A detailed chronicle of this story is given in this blog post, What Happened to Jeffrey Beall’s List of (Allegedly) Predatory Publishers?

Sunday, January 15, 2017

Embracing imperfection

We learn by enlightened trial and error. In fact failure is essential for learning. We try something, it fails and so we try another strategy and this process is repeated until we feel we have acquired the desired skill. The assistance of someone else who has already mastered that skill can help us but we still need to make our own mistakes.

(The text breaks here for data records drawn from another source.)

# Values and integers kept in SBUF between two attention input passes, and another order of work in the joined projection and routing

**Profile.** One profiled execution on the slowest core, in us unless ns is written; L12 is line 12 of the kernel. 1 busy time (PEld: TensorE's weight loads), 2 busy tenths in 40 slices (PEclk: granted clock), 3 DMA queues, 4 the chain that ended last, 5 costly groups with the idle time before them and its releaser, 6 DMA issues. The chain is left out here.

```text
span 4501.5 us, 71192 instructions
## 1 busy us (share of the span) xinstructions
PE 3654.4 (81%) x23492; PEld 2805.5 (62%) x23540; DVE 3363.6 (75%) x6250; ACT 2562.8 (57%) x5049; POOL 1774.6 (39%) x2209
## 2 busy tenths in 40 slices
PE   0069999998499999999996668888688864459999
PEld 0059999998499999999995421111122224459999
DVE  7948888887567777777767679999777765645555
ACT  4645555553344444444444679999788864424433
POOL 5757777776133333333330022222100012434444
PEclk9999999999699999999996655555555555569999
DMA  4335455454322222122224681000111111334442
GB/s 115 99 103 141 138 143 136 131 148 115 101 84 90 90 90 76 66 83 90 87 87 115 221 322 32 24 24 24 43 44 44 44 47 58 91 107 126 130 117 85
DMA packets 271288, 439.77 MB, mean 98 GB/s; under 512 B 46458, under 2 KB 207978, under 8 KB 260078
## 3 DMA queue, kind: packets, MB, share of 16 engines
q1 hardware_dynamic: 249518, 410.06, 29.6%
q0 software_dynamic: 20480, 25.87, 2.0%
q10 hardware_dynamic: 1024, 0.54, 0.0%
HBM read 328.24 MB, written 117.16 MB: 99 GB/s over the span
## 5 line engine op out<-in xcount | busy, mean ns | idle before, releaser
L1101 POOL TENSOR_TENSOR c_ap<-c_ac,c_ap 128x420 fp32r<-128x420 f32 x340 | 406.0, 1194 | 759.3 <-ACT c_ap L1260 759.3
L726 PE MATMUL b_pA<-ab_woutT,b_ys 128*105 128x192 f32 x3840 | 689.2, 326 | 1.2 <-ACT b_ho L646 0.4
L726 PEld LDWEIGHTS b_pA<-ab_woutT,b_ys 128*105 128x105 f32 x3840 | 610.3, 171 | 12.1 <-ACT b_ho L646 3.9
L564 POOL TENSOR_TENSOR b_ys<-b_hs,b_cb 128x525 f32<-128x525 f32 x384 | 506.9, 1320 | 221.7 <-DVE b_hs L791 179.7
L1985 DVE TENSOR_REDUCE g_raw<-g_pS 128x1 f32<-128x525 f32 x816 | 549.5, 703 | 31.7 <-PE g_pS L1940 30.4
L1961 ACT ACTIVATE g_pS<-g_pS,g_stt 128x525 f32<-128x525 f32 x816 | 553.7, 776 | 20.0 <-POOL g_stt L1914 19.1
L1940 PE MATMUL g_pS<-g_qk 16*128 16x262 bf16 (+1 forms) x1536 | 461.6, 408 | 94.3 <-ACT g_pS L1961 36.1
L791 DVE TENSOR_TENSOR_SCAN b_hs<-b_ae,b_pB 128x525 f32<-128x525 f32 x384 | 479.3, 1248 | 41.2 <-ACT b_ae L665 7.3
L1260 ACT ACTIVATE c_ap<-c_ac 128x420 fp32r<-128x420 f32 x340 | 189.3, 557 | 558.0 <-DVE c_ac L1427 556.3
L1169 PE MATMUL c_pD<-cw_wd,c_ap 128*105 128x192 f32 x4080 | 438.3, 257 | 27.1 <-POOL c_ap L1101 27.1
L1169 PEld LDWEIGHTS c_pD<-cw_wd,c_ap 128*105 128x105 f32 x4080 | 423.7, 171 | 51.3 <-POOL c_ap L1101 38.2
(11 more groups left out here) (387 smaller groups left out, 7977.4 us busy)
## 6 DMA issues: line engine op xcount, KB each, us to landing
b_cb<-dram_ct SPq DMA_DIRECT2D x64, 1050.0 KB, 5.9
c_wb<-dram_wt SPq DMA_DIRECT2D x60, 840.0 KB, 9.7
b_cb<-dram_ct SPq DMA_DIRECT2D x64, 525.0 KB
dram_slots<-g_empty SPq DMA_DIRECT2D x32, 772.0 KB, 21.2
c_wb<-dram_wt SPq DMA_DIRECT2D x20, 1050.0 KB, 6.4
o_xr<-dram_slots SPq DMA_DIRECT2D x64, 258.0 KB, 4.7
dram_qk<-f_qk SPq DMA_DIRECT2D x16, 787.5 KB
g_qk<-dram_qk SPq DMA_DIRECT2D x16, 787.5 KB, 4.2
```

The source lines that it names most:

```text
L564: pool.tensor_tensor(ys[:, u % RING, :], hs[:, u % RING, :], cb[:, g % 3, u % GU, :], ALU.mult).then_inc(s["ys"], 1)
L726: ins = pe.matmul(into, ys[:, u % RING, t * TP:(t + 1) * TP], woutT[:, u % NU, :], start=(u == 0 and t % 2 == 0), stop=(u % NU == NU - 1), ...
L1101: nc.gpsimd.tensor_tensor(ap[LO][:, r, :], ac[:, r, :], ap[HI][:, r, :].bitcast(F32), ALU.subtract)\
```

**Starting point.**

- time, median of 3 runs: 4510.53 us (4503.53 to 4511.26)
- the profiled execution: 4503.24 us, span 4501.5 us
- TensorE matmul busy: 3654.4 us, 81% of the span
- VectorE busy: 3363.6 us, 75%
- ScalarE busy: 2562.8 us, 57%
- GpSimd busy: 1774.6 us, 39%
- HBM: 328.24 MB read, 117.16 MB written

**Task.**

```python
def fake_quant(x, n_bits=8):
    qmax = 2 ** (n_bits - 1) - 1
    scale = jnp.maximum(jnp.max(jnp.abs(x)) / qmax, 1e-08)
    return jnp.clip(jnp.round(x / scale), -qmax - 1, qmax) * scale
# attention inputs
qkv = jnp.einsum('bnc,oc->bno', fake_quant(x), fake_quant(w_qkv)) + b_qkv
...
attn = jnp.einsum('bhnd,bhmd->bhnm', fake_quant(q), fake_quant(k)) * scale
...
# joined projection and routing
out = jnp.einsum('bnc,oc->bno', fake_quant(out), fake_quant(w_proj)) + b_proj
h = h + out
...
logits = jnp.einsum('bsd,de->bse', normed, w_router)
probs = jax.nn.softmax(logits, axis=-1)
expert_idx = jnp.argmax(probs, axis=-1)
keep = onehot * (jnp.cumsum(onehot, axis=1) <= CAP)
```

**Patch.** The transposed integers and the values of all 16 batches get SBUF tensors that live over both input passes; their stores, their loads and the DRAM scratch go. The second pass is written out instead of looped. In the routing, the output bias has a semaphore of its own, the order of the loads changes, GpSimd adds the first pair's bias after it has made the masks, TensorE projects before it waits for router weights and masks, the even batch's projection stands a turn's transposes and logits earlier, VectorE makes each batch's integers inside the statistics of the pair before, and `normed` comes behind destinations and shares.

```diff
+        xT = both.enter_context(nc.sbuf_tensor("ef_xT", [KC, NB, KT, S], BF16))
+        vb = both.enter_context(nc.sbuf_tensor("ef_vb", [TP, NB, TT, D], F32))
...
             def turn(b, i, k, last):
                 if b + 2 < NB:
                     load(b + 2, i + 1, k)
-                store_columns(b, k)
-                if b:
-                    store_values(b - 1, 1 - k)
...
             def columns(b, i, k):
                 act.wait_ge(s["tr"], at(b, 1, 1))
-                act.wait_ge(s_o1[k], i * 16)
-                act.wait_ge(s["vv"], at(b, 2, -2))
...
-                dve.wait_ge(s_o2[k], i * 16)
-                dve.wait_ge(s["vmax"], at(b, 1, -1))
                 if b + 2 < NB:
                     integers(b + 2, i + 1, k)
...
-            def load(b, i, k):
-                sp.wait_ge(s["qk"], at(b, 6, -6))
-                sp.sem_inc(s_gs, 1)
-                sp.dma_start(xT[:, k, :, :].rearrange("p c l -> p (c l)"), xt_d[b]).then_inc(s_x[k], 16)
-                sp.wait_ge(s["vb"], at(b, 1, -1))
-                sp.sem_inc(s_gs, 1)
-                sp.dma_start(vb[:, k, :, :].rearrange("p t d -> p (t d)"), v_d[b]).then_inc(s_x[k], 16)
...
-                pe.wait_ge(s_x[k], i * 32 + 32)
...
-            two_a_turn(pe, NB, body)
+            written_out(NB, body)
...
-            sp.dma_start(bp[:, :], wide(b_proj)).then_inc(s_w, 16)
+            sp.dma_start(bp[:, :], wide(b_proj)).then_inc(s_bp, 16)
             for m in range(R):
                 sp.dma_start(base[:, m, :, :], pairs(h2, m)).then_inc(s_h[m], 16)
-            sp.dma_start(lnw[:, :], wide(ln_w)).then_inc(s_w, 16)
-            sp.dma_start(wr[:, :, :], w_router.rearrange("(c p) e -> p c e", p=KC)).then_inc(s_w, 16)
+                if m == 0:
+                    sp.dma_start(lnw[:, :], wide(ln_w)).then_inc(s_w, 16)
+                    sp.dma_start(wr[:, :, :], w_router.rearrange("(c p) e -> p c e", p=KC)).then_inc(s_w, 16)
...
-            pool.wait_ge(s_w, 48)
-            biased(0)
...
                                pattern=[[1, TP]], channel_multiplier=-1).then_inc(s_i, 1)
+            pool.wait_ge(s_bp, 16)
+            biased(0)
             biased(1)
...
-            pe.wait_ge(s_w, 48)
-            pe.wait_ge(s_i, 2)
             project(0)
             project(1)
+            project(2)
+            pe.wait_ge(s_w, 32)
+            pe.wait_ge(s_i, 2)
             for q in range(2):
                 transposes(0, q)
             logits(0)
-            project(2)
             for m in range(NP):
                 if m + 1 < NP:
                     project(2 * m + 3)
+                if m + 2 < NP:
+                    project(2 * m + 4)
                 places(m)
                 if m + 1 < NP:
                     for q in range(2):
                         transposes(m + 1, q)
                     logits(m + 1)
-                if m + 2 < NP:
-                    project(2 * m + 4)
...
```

An article by Maha Bali in the Chronicle of Higher Education, Pedagogy of Imperfection, argues that we should embrace imperfection in education and stop demanding perfection either in ourselves or in others. An imperfect lesson is not the result of not being prepared, it's because no matter how carefully you prepare, your students will react differently according to mood, time of day, external factors. You may have prepared meticulously but when you meet the class something distracts or disturbs you. Many teachers set themselves unrealistic targets because they adopt the traditional role of the infallible teacher. If you can't answer all the students' questions you haven't prepared well enough. Good teachers are not necessarily the best prepared but those with the ability to improvise and react to the mood of the students and are willing to allow the students room to find answers. If the teacher immediately answers a question then the students are denied valuable information retrieval skill development. They need to learn how to find reliable information rather than learning to become dependent on the knowledge of others.

Students need to feel that they are not expected to succeed first time. Learning is an iterative and collaborative process and both students and teachers should be able to admit their uncertainties and shortcomings.

Seeing other people make mistakes, laugh it off, and keep going helps to open doors for others to join in the experimentation. If there is no expectation of perfection, this gives a sense of permission to participate. A pedagogy of imperfection entails teachers and mentors sharing, expressing their own imperfection openly, in order to facilitate it for others.

The author advocates greater risk taking in teaching, especially when using technology. So often teachers get stressed when a tool or device does not work as expected. I often hear colleagues complain about a tool that didn't work perfectly first time and is then dismissed as useless. Expecting perfection can prevent us from ever experimenting and that means we never learn anything new. If something doesn't work, see if the students can help you or simply move on to plan B and try again another time (once you've investigated why plan A didn't work). Students also need to be encouraged to experiment with technology and not expect to succeed first time.

The need to be ‘right’ means they are overly conservative in what they do. Giving them explicit permission to play and explore helps to open up what they can do.

A positive learning environment is one where teachers and students alike are able to admit their limitations and focus on sharing their skills and knowledge. Aspiring to perfection is admirable but so is realising that you may never attain that level.